Recorded information.
☆ ☆ ☆
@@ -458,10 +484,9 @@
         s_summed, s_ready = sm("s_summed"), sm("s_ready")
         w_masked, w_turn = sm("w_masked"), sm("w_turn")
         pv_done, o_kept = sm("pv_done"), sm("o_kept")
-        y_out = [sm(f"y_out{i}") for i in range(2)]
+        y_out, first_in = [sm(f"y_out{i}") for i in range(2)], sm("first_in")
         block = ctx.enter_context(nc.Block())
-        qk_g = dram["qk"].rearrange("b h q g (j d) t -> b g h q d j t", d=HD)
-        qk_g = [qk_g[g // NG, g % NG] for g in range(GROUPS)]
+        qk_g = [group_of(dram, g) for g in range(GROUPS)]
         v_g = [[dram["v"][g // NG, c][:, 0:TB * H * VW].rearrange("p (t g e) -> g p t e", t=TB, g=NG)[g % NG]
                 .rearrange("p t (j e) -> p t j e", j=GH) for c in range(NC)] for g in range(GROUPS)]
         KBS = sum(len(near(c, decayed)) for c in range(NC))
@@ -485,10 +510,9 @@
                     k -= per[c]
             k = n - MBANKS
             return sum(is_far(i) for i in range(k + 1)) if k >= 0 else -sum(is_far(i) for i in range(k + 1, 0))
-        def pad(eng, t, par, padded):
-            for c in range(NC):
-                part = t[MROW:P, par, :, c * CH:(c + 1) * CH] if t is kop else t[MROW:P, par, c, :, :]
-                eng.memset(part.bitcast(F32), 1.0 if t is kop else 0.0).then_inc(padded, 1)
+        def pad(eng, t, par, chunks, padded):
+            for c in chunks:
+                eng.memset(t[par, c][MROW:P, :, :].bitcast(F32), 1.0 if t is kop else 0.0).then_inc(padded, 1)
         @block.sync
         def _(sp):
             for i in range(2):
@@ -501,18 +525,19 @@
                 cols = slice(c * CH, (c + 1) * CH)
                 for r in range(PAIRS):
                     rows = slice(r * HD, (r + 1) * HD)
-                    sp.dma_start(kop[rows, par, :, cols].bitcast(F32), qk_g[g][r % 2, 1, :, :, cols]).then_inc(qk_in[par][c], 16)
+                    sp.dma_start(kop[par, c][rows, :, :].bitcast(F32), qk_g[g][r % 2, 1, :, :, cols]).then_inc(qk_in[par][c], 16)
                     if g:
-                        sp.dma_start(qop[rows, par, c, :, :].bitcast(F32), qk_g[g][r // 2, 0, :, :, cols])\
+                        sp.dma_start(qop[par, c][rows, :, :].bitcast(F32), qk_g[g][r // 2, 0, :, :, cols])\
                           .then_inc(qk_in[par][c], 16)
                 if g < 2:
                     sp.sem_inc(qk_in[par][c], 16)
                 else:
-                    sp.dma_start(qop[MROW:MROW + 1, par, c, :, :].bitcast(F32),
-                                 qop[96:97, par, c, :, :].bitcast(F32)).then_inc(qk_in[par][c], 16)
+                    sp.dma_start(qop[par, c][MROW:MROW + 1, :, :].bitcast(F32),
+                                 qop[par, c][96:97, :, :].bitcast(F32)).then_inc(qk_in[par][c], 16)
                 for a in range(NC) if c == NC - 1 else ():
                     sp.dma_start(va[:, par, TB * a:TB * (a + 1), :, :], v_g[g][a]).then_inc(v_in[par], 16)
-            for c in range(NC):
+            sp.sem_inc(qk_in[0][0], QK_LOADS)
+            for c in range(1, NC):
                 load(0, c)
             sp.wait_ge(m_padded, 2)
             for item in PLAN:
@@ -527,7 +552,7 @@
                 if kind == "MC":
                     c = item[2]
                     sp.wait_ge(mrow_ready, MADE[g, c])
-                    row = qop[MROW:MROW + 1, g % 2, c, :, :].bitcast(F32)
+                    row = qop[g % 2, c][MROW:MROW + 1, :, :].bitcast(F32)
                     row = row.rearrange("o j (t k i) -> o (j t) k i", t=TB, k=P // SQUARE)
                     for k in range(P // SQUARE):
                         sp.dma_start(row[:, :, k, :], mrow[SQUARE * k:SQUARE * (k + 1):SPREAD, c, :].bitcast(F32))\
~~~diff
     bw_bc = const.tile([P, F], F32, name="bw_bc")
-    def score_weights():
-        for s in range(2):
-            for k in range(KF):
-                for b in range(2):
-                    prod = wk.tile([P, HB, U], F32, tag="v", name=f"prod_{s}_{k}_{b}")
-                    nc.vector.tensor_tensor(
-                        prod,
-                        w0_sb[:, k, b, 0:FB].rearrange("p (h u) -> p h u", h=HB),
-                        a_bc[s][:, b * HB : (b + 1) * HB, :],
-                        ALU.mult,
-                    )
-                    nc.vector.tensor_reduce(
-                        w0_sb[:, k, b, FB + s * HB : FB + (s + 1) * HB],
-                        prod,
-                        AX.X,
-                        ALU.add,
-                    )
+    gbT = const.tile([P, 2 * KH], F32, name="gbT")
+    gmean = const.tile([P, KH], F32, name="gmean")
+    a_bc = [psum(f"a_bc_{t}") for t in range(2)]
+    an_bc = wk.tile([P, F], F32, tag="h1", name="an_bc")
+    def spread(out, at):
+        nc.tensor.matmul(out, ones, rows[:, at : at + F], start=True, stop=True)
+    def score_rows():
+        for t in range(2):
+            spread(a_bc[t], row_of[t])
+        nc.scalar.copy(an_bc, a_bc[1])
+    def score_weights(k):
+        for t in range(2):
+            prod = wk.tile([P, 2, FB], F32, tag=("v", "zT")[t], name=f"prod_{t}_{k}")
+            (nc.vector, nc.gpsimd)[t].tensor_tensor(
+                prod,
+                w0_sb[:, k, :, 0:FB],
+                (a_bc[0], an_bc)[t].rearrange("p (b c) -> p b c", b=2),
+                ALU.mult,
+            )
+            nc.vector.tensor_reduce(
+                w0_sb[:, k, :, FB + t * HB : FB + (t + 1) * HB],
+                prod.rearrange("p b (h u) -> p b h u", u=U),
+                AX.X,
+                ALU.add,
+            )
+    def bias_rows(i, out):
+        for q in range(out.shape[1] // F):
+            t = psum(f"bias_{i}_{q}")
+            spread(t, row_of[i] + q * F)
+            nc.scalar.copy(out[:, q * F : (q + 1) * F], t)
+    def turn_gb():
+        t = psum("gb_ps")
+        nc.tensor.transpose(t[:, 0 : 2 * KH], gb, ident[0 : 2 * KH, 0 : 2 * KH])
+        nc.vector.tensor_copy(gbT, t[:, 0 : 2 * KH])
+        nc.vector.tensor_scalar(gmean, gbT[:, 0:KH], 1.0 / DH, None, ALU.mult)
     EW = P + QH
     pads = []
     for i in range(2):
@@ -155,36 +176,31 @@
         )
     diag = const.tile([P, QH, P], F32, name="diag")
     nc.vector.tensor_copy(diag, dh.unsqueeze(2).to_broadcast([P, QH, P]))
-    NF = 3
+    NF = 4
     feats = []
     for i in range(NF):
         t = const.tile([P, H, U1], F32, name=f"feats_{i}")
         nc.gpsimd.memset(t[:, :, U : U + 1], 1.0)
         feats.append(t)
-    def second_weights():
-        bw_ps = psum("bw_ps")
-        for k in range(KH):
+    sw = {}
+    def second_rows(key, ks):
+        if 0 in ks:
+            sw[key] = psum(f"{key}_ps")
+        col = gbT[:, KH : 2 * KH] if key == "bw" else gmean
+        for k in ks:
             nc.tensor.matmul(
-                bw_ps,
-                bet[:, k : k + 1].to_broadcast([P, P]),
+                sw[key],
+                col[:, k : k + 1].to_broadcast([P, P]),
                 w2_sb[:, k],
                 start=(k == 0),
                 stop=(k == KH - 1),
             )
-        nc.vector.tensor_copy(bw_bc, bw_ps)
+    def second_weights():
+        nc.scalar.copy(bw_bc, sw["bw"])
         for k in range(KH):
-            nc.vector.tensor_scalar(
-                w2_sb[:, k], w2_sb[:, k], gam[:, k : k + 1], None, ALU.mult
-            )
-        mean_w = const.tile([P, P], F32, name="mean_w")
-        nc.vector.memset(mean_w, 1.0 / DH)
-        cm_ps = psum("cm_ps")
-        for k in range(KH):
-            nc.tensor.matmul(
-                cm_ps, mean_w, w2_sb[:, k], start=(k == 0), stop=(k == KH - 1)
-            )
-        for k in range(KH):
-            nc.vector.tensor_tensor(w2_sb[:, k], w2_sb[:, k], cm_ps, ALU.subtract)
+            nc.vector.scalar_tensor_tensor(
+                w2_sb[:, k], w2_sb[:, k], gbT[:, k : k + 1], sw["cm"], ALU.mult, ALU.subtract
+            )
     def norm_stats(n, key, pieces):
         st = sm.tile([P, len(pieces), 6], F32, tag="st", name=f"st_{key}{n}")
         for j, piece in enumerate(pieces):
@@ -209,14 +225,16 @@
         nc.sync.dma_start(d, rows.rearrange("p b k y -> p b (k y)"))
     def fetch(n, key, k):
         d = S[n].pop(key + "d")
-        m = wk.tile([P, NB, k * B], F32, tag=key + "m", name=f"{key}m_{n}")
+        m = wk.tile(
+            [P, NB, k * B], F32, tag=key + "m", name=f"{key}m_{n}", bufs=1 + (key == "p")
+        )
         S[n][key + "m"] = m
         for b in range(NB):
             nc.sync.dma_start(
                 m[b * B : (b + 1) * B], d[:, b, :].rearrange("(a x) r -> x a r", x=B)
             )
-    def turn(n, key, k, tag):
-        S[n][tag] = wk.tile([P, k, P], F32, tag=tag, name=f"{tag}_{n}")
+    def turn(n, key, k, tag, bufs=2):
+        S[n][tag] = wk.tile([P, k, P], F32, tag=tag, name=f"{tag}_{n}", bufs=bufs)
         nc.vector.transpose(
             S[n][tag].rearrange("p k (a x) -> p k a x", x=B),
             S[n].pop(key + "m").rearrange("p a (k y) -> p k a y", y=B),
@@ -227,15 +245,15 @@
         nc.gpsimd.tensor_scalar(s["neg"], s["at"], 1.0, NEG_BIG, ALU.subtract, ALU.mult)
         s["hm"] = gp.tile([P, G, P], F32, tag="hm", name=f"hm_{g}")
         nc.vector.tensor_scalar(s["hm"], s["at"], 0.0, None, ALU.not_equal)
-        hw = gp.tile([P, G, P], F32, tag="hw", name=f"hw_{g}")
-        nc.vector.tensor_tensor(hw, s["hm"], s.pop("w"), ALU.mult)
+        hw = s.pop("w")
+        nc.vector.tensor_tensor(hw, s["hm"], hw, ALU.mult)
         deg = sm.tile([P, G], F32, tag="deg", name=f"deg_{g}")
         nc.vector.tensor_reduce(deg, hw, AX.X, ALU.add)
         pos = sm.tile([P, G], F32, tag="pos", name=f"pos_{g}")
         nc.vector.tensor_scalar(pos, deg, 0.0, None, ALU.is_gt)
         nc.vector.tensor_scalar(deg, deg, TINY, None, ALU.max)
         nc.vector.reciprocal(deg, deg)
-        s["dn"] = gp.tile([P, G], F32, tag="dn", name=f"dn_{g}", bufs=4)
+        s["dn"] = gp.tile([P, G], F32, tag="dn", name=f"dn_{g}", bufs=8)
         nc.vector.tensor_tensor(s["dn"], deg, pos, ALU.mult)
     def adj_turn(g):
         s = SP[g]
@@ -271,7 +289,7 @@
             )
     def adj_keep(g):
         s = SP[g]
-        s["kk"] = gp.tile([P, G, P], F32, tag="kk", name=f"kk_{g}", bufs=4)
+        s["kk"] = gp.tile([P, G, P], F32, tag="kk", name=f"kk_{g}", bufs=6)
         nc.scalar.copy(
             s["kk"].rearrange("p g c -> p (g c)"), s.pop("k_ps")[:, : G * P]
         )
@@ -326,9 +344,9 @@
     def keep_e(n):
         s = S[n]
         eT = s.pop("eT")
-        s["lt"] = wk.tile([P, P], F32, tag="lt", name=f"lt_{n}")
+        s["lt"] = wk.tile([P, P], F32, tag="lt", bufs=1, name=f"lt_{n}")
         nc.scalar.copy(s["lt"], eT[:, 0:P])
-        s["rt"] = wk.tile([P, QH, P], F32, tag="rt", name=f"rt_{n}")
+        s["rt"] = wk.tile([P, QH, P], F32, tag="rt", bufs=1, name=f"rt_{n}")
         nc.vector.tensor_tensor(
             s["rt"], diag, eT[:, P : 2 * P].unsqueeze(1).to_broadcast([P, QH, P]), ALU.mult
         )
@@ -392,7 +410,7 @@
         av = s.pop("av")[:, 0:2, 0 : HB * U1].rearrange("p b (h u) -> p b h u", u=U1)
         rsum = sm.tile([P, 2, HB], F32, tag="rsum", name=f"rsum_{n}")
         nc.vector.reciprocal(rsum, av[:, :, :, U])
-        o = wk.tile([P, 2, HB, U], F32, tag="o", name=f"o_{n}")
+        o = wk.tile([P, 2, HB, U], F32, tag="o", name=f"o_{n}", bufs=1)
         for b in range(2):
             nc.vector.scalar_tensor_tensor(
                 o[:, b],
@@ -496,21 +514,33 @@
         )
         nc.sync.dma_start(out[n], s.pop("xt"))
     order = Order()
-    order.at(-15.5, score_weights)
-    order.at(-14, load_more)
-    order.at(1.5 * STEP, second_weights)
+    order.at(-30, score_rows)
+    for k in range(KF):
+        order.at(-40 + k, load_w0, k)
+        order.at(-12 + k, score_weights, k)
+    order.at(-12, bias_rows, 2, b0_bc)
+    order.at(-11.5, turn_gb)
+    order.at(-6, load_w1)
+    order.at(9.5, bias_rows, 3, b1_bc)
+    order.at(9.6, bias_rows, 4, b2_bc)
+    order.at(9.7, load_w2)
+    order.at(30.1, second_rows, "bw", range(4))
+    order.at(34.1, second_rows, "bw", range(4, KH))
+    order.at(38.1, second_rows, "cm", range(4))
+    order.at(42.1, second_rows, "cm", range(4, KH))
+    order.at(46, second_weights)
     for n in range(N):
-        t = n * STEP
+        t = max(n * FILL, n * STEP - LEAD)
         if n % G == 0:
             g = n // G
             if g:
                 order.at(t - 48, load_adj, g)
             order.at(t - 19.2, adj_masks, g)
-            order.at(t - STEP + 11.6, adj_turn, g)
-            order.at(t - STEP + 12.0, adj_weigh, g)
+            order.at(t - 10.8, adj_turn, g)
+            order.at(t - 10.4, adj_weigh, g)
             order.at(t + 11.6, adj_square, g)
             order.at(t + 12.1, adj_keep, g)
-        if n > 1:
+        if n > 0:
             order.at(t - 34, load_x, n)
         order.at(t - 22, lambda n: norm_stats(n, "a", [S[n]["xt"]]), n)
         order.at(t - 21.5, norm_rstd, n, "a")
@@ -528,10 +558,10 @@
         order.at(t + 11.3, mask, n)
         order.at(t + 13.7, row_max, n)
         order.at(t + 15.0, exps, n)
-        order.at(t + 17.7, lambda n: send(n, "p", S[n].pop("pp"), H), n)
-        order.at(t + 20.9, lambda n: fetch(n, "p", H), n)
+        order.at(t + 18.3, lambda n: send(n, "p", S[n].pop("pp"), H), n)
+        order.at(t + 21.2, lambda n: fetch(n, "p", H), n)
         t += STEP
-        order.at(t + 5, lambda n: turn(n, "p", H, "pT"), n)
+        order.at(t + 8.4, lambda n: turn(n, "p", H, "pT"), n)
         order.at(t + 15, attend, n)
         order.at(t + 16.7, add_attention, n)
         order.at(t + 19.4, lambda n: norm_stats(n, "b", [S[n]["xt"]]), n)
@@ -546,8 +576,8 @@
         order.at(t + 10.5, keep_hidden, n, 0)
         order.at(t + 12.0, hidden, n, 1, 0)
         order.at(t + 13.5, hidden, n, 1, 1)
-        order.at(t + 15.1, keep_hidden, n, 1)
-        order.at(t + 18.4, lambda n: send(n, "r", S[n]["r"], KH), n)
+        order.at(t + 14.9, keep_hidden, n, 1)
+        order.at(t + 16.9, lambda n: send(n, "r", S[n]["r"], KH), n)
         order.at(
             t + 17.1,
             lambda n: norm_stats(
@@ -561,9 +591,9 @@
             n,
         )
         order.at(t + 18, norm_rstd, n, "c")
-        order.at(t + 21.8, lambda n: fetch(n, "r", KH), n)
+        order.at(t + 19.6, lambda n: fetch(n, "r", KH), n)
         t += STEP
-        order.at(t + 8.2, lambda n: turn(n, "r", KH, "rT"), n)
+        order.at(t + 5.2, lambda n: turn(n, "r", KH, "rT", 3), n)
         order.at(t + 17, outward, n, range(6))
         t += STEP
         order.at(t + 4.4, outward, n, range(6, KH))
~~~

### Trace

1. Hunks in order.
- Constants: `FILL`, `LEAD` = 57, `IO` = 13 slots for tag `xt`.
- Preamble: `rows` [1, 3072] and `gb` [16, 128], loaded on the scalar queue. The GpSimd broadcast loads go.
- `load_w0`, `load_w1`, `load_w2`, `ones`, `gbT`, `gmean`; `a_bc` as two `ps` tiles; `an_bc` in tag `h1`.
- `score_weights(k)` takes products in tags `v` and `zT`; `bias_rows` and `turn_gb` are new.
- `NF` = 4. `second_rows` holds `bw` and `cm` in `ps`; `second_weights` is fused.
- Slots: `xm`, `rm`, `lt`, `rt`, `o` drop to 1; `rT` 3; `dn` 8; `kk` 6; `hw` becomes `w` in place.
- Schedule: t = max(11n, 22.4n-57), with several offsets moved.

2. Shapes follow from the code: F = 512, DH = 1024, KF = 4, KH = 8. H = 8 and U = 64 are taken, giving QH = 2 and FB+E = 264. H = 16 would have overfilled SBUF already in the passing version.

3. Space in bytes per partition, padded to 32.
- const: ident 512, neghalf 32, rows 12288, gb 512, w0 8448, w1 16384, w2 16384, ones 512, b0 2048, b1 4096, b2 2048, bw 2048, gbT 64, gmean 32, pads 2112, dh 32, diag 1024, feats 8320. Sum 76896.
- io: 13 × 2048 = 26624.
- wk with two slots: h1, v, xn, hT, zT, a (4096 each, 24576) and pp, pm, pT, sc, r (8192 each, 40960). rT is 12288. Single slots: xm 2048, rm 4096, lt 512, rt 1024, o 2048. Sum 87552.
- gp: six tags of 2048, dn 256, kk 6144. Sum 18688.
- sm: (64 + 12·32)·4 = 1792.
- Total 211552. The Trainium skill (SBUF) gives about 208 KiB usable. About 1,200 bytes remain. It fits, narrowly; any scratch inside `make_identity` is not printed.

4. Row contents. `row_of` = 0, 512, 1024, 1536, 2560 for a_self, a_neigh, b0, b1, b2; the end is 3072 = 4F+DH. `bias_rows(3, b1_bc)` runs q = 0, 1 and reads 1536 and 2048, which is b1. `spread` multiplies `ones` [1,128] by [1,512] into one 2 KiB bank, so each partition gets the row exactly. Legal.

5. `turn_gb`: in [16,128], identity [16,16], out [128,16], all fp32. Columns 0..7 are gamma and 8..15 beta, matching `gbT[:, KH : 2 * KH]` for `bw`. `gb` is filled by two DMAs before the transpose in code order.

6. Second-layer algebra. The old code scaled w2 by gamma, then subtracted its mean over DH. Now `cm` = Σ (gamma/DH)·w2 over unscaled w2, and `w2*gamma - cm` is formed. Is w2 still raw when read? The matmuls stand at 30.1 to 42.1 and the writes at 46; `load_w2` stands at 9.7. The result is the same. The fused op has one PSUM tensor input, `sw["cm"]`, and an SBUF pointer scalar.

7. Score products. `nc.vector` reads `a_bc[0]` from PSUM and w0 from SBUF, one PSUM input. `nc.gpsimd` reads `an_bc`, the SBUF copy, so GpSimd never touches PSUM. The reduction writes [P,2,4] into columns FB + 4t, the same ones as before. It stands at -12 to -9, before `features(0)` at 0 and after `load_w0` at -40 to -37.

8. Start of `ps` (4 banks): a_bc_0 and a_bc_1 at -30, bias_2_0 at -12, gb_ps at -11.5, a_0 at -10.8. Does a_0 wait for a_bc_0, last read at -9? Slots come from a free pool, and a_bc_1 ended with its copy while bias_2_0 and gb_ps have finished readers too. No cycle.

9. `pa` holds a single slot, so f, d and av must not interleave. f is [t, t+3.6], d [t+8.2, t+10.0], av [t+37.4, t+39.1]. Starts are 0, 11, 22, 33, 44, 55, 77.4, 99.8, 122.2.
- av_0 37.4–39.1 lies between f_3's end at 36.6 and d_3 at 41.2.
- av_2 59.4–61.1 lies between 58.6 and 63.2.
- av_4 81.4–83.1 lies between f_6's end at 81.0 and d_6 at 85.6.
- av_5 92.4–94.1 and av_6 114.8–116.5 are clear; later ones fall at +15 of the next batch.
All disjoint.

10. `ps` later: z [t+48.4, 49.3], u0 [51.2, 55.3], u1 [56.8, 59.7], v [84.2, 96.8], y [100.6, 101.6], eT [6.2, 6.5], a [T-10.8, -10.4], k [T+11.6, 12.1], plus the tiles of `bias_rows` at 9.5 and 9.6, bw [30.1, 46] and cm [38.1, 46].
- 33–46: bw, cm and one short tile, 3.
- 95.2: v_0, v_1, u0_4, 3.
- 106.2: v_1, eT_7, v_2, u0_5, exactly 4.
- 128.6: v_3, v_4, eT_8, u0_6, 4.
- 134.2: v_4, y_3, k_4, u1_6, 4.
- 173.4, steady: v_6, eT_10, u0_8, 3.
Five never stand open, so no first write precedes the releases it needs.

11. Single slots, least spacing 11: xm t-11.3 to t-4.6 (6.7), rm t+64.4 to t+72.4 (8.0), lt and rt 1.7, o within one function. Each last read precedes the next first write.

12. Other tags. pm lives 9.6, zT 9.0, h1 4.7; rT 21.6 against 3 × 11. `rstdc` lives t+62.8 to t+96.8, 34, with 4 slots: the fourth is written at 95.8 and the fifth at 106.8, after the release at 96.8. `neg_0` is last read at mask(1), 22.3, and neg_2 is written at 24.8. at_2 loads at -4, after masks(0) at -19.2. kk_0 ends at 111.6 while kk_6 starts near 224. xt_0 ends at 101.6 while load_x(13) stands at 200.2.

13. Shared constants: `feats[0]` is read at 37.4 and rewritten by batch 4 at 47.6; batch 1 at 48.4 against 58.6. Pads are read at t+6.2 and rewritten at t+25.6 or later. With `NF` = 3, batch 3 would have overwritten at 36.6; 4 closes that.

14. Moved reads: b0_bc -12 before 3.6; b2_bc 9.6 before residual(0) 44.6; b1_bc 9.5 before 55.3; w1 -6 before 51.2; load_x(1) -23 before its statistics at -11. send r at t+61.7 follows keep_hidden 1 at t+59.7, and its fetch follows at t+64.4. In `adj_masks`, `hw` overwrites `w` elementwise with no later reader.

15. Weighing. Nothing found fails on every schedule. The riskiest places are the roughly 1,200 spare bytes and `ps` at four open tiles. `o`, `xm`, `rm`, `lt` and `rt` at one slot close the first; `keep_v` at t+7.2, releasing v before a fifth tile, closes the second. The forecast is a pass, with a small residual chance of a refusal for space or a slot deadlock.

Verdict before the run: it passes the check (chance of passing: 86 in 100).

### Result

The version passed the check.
☆ ☆ ☆
Exercise instructions. The answer must consist of every line from the entries that holds the string "between".

Answer area.
- av_0 37.4–39.1 lies between f_3's end at 36.6 and d_3 at 41.2.
- av_2 59.4–61.1 lies between 58.6 and 63.2.
- av_4 81.4–83.1 lies between f_6's end at 81.0 and d_6 at 85.6.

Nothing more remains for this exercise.